Los investigadores también registraron que, de 2000 a 2014 Colima, Baja California Sur y Nuevo León fueron las entidades a la cabeza en la creación de empresas, en contraste con Ciudad de México, Coahuila y y el estado de México, zonas con mayor índice de desempleo durante el mismo periodo.

La reforma laboral de 2012 constituye una llaga evidente en el libro, los economistas Tania Pérez, Sylvia Guillermo e Israel García se fijaron en ella. En el capítulo Características sociodemográficas y condiciones laborales de los trabajadores informales ocupados en el sector formal en la industria automotriz en México, cuestionan cómo pudo crecer tanto este sector en México, la fórmula resulta clara pero aberrante: reduciendo costos de producción a partir de la subcontratación, es decir, a partir del bienestar de sus trabajadores.

En México hay 20 complejos automotrices en 14 estados. Fiat, Chrysler, Ford Motor, General Motors, Honda, Kia, Mazda, Nissan, Toyota y Volkswagen pagaban en México 2.38 dólares la hora en 2017, mientras que en Estados Unidos se pagaba a 24 dólares, según datos de la Comisión Económica para América Latina y el Caribe.

Con una propuesta de medición de la informalidad a partir de factores subretribuidos, estos investigadores agruparon a todos aquellos trabajadores que carecieran incluso de uno solo de los derechos de los determinados en las leyes Federal del Trabajo y Federal del Seguro Social para situarlos en la precariedad laboral.

De este modo bastaba con que no tuvieran  aguinaldo, o reparto utilidades, o créditos Infonavit y Fovissste, o acceso a cuidados infantiles y fondos para el retiro, para ser considerado como informal aún dentro de esta industria formal.
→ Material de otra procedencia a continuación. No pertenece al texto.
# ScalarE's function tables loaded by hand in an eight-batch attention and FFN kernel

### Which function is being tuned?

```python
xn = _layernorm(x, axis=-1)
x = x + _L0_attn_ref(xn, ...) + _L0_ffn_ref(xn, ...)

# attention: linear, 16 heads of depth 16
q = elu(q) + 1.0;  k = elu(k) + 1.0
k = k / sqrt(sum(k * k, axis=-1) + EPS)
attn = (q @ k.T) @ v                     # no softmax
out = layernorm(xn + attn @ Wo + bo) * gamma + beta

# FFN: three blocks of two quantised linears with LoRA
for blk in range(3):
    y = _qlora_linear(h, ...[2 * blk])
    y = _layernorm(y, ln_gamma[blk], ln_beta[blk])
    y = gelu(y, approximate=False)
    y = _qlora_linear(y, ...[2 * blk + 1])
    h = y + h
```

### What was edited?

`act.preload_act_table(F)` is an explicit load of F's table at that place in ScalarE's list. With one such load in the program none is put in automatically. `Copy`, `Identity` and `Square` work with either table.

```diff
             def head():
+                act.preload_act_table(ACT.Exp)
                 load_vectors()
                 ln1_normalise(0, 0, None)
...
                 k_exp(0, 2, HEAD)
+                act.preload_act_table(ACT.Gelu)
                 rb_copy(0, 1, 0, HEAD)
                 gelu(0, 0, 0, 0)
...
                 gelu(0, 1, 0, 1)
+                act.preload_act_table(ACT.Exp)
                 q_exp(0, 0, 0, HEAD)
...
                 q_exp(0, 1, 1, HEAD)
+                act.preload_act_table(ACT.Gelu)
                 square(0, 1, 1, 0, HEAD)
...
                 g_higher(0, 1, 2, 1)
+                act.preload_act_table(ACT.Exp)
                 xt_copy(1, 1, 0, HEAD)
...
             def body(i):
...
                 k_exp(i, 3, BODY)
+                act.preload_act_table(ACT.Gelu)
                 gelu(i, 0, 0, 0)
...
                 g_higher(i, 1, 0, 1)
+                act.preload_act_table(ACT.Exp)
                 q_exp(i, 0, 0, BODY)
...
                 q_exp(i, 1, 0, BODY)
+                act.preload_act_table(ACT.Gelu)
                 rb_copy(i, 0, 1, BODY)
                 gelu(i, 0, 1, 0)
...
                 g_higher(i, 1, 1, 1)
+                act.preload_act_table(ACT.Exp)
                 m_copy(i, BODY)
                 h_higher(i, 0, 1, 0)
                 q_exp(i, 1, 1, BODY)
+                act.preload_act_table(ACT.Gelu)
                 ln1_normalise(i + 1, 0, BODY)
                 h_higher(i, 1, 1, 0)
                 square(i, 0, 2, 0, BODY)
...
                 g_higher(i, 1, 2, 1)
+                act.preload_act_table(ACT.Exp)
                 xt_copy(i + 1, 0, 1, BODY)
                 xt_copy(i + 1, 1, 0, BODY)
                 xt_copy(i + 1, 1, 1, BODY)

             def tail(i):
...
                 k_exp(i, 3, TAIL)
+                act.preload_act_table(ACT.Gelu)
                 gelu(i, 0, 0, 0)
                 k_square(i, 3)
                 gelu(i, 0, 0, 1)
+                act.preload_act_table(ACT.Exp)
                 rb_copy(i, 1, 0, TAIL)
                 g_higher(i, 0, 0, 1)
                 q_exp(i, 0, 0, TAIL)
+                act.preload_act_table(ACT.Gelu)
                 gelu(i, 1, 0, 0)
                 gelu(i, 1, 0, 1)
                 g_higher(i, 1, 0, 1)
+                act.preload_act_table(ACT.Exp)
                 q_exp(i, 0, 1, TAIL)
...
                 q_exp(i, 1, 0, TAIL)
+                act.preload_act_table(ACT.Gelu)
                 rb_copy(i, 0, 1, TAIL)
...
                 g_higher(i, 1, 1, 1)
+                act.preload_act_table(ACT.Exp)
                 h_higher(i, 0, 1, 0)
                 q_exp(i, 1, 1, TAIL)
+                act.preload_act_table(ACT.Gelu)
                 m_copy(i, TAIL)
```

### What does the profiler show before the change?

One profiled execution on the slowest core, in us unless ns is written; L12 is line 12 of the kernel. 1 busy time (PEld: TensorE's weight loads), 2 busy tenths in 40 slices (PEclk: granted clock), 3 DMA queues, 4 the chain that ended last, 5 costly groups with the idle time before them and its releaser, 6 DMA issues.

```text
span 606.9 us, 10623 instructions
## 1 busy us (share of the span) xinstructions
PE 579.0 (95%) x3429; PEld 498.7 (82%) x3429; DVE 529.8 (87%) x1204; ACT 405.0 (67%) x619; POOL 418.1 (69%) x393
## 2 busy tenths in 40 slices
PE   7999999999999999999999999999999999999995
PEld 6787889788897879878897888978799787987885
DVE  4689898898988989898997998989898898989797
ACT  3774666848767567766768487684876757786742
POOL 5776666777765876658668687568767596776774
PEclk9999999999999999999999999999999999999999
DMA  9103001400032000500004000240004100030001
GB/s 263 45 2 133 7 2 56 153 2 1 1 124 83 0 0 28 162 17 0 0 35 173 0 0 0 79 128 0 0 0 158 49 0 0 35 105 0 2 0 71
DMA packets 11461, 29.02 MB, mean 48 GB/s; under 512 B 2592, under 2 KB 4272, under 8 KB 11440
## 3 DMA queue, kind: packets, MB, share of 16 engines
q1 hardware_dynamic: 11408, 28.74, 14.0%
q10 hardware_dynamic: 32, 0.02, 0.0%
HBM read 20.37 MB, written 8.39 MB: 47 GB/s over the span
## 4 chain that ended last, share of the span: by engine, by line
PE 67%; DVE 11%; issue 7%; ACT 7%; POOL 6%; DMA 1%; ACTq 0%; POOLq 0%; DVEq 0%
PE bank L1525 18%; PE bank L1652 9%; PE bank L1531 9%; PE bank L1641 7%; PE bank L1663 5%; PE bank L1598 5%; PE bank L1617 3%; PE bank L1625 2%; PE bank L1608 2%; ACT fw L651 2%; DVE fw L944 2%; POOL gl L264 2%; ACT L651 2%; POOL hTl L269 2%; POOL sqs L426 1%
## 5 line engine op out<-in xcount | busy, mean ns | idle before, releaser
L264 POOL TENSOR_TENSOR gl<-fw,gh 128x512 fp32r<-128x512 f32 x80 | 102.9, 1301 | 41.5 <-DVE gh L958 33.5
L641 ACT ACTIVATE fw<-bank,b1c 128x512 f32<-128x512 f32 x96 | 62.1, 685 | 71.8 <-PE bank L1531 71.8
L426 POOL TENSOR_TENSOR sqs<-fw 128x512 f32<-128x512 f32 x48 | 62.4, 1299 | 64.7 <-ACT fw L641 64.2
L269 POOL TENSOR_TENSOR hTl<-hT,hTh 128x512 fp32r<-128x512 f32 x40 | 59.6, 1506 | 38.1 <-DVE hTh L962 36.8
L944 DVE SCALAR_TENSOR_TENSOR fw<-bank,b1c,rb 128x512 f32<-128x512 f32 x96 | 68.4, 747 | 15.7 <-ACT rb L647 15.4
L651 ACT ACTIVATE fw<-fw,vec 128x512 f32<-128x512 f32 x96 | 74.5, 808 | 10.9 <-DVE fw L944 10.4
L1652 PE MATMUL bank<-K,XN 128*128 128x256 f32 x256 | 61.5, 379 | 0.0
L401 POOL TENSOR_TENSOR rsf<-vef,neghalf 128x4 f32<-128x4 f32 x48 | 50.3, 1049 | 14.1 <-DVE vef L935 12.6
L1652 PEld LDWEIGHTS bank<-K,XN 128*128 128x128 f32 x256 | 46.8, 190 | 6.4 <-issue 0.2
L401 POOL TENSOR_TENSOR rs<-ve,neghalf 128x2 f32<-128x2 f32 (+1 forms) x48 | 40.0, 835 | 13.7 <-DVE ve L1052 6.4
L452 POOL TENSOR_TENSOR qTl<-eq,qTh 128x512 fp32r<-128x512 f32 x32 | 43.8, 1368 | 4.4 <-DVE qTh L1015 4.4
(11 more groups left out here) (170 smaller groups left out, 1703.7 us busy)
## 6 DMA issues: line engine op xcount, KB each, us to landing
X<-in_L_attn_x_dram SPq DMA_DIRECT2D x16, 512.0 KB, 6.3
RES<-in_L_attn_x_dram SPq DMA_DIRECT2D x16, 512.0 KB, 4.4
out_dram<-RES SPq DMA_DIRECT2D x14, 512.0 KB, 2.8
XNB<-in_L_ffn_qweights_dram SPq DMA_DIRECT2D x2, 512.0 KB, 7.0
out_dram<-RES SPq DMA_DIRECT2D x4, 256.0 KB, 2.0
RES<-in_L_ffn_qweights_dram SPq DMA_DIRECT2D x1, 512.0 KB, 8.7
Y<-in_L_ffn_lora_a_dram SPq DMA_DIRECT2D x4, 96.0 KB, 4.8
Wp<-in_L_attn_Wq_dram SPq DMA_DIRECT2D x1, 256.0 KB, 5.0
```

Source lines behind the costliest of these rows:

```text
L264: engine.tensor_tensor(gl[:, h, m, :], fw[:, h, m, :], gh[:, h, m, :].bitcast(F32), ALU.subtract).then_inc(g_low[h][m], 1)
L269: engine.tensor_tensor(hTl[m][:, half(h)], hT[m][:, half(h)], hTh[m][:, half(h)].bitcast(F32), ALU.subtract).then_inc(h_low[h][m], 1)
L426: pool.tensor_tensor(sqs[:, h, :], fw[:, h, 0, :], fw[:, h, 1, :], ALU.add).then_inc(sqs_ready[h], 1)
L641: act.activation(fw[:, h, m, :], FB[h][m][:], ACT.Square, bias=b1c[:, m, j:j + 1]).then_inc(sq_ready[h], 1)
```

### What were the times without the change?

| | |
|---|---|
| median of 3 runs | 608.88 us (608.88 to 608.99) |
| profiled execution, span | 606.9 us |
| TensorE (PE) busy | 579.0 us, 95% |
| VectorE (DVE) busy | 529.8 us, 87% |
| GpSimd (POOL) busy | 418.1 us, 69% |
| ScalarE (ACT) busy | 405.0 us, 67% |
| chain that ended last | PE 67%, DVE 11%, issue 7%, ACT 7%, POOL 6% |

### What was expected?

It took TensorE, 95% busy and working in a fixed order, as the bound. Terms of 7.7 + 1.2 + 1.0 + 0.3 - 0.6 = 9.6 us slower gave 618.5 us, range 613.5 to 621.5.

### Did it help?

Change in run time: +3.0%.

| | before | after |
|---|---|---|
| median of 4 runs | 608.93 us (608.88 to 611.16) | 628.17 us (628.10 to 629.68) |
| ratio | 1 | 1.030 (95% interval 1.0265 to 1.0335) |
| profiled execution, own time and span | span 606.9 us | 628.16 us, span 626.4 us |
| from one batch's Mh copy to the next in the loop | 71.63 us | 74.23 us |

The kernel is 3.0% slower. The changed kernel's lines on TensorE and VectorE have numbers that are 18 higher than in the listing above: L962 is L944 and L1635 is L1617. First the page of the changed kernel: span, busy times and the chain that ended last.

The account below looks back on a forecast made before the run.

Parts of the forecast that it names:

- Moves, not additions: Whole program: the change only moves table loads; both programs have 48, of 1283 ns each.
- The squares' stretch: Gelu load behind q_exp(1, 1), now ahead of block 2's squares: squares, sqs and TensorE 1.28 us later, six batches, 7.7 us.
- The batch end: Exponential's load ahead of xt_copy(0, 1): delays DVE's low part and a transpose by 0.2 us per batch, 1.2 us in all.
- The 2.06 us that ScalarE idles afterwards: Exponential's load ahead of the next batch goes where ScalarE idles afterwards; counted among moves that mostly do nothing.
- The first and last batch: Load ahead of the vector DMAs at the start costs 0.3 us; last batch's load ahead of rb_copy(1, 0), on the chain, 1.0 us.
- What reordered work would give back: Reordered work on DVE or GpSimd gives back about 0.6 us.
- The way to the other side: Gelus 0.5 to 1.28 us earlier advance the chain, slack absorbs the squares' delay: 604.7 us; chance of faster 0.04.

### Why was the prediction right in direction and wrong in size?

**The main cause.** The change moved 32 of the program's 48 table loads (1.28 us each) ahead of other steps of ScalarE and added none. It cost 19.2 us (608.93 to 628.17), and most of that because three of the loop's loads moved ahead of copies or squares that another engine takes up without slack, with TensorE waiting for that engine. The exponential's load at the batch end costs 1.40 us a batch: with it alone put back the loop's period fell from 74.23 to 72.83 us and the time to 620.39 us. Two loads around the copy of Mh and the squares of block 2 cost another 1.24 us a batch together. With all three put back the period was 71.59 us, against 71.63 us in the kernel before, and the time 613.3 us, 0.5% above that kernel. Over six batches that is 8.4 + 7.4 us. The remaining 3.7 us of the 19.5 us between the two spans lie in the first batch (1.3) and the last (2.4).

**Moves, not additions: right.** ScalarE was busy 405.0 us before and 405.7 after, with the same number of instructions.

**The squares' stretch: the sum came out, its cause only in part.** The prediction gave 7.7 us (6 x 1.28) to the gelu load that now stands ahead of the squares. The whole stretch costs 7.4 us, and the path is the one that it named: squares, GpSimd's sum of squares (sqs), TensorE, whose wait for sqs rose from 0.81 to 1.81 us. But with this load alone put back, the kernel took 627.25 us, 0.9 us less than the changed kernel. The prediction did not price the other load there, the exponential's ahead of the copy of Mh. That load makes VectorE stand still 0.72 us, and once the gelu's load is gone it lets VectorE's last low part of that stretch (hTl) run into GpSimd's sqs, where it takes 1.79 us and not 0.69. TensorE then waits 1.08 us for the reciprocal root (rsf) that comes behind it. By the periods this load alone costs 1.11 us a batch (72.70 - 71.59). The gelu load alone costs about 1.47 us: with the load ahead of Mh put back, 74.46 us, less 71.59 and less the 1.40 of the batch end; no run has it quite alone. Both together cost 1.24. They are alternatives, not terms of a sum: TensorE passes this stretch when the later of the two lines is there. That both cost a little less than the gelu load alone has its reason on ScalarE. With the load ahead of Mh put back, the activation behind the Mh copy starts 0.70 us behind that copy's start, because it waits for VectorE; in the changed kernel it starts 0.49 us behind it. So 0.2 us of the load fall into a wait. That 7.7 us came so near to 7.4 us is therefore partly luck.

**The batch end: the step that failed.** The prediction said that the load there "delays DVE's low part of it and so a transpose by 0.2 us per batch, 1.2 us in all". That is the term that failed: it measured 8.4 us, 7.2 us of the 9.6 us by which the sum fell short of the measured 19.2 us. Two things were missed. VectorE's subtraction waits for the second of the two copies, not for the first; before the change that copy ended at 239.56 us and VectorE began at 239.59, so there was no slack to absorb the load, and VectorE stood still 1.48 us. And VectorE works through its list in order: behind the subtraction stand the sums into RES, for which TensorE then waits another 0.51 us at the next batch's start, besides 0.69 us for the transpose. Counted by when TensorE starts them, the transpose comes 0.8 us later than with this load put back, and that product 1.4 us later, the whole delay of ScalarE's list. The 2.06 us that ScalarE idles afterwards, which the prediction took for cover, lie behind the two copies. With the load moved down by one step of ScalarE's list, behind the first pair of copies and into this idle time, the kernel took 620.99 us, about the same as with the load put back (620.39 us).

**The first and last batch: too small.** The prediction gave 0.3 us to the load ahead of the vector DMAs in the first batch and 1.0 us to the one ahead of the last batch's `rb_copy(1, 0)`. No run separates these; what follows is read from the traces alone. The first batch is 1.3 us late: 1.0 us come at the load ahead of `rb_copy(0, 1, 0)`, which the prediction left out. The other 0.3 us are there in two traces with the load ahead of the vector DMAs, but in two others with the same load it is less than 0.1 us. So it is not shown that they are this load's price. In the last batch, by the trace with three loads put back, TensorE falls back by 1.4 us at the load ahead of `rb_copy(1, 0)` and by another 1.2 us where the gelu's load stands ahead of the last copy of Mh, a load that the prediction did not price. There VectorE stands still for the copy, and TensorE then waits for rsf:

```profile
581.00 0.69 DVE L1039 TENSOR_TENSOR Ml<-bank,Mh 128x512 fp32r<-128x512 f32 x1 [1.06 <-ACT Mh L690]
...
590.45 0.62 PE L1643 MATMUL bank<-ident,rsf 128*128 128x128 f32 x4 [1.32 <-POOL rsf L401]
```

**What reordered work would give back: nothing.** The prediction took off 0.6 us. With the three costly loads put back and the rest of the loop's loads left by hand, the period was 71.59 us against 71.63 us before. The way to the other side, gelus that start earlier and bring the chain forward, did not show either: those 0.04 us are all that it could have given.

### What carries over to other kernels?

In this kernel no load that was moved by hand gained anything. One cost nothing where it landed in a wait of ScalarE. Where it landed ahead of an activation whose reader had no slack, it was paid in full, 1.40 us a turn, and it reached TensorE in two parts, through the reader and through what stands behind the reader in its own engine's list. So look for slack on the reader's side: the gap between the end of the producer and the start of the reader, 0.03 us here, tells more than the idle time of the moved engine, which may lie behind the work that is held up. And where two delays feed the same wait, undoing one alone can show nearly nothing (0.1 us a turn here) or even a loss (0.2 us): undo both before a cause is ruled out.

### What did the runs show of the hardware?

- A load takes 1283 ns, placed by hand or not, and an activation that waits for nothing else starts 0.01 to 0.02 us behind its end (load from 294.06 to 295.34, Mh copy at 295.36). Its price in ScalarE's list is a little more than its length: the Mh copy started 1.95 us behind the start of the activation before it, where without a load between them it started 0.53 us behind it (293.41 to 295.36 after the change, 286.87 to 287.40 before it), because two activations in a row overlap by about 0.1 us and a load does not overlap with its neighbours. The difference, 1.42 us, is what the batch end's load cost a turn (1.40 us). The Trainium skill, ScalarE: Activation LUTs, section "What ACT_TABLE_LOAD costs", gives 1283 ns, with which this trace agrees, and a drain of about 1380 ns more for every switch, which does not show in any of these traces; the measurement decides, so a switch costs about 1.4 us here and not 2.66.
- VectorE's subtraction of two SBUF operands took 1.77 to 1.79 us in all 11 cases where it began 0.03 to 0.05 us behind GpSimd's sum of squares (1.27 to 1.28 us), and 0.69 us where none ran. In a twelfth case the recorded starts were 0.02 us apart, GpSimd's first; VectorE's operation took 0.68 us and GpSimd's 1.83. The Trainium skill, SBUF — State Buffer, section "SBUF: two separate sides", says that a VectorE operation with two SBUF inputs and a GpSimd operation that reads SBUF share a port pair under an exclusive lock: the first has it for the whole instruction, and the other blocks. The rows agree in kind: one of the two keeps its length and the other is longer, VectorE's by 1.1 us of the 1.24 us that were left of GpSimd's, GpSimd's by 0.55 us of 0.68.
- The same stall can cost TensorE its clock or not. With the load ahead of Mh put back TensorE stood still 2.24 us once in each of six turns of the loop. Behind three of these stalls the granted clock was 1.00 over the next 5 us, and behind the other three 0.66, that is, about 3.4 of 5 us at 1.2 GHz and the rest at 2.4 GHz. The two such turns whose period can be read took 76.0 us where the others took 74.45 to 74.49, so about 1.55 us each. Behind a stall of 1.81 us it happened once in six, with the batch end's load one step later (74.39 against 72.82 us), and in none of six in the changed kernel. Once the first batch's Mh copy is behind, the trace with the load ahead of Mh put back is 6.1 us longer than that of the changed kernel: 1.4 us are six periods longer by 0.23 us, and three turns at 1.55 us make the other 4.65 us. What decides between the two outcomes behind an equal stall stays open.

Partiendo de que el Inegi filtra a los trabajadores informales por no tener servicios médicos, este instituto presentó una tasa de informalidad laboral en México de 3.4 durante 2009, en contraposición, este estudio minucioso calculó que era de 89.5. El resultado de 2017 se mantiene en la misma línea: 1.7 por ciento de informalidad oficial, en contraste con 88.9 por ciento de esta investigación.

El libro, que en su primera mitad exhibe situaciones nacionales, después se vuelve local para fijar el colmillo en las condiciones de Puebla. La participación familiar en los sectores profesional, científico y técnico y su impacto en la productividad es un estudio realizado por los académicos María Guzman, Michelle Texis y Alberto Castañón.

El estudio cuestiona la efectividad de estas empresas como creadoras de riqueza y revela que mientras más pequeña es la empresa familiar, la proporción de empleados remunerados es menor, a diferencia de aquellas con mayor capacidad para contratar a otras personas y que sí pueden lidiar con la relación familiar.

Siguiendo con la lupa de las problemáticas locales, las economistas Sylvia Guillermo e Irma Balderas develaron un perfil tangible de los pepenadores en Puebla. El resultado fue una radiografía sociodemográfica de ellos y de su forma de ejercer este oficio.

“En promedio tienen 47 años, 25 por ciento de ellos son adultos mayores. Tienen un ingreso mensual de 3 mil 420 pesos, 50 por ciento no gana más de 2 mil 255 pesos. 17 por ciento es analfabeta, no pueden leer las etiquetas de los materiales que recolectan. 84 por ciento de ellos tiene cuando mucho la secundaria. 55 por ciento cuenta con un triciclo para transportar materiales y 53 por ciento no usa protección al momento de recolectar basura”, detalló Silvya Beatriz.

El libro no podía ignorar una de las más crudas realidades laborales en México: la de los niños trabajadores. Requemados, analfabetas, explotados, discriminados, indígenas, niños a los que se les arrebata la infancia en semáforos, cruceros, esquinas de centros comerciales y zonas turísticas.

Niñez trabajadora en el comercio ambulante y políticas públicas de limpieza social, es un capítulo conducido por Saraí Juárez quien nos habla de los niños que trabajan en los corredores turísticos de Chiapas. Niños ignorados por las políticas públicas en el estado con mayor pobreza extrema en México, con 28 por ciento de la población en esta situación.

En suma, Mercados laborales, Problemáticas de actualidad en México amplía el debate sobre estas formas de trabajo derivadas, de acuerdo con los académicos, de la ola de la globalización de los años 80.